Bergstein returns fire in court filings

Contests creditors' facts; wants Aramid to post $25 mil bond

Embattled Pangea Media Group CEO David Bergstein has again taken the offensive against the creditors who brought an involuntary bankruptcy action against him in federal court in Los Angeles.

In a series of legal filings, Bergstein and allies are not only contesting the facts presented by creditors behind the action, but they are demanding that Aramid Capital Partners, which has been a leader among the creditors, put up a $25 million bond so that Bergstein's companies can collect damages should he prevail in court.

Bergstein charged in his personal declaration that Aramid is an offshore company with no real assets in the U.S., so if it loses and has to pay costs, it would be impossible to collect.

Bergstein also said in his filing that David Molner, who is chairman of Aramid, brought the action because he was angry when Bergstein would not modify his loans -- which were at 50% interest per year -- to help him out because of other bad loans that Aramid held.

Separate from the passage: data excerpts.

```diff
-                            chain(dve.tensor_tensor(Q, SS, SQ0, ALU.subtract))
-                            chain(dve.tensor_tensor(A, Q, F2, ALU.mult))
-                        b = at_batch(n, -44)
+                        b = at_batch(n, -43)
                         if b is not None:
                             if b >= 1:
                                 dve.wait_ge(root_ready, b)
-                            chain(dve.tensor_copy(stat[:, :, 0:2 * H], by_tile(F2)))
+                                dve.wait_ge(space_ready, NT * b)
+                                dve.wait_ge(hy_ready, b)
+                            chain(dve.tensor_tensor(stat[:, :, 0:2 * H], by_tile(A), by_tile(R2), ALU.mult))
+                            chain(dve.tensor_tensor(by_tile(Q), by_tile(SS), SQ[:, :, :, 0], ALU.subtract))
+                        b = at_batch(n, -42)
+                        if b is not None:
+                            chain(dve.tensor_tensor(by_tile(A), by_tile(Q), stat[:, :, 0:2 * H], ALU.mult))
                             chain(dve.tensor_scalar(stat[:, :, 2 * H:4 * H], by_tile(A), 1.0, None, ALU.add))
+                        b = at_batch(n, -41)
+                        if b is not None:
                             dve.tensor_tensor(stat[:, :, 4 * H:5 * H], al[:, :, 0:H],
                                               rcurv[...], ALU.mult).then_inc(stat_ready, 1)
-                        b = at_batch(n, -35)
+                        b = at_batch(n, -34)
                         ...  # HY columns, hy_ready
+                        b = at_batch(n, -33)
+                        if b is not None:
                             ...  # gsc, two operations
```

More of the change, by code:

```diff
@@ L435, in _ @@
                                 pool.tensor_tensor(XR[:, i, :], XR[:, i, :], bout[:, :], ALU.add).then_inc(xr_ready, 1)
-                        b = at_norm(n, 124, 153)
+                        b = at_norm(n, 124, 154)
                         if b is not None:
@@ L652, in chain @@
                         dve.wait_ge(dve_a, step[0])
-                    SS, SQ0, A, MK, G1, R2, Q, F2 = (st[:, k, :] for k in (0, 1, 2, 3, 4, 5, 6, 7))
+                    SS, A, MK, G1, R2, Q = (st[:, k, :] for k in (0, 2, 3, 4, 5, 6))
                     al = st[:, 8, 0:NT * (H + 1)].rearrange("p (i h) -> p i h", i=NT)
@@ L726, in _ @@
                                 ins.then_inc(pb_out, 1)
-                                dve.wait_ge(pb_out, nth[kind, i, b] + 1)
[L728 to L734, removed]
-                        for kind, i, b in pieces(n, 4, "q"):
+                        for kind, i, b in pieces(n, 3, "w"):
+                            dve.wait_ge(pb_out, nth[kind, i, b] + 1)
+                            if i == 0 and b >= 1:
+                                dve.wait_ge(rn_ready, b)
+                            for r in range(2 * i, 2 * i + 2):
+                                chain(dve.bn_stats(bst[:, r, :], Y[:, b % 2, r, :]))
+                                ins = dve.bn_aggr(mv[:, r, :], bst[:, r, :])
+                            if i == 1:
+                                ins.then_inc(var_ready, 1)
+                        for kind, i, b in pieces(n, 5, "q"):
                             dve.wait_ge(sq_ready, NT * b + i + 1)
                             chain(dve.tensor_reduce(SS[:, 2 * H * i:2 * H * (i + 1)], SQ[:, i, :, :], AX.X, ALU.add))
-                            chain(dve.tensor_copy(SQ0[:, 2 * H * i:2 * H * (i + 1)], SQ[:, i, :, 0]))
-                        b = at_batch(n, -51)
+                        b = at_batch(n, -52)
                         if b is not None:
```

"I refused to enter into this agreement," Bergstein said, "and that is when my relationship with Molner and Aramid completely splintered apart."

He also charged Aramid is "in a state of financial distress" and that Molner organized the bankruptcy action "to attack me personally."

Molner said Wednesday that Bergstein previously asked for a bond and the federal judge refused his request. "The motions he filed were an attempt to overwhelm the legal process, provoke required legal responses, drive up bills and eat up time," Molner told THR.

Bergstein also lays out the damage that he claims the legal action has caused him and his companies. "Pangea has already lost over $5 million of sales due to its customers' reluctance to deal with a company they worry is bankrupt," the filing said.

It also says that Pangea has been unable to collect debts from Image Entertainment and others because of the pending bankruptcy.

Karinne Behr, Pangea's head of international distribution, said licensing of the company's movies was bringing in about $150,000 a month before the March 17 insolvency action and that revenue has since dried up, even though Pangea is not one of the companies in the action. She said two deals in the works were terminated and that reps for German and Spanish companies told her "the bankruptcy case created too much uncertainty."

In a separate filing, Bergstein asks federal bankruptcy court Judge Barry Russell to protect him against the trustee appointed by the court to investigate the five companies he runs, which are the focus of the legal battle. Bergstein has refused to give a deposition in the case, allow his assistant to be deposed or turn over computer files because the trustee appointed by the court, he says in the filing, has refused to meet and set limits on what would be asked or what documents he had to produce.

The next key bankruptcy court date is July 20, when the judge is expected to rule on these motions and other related matters.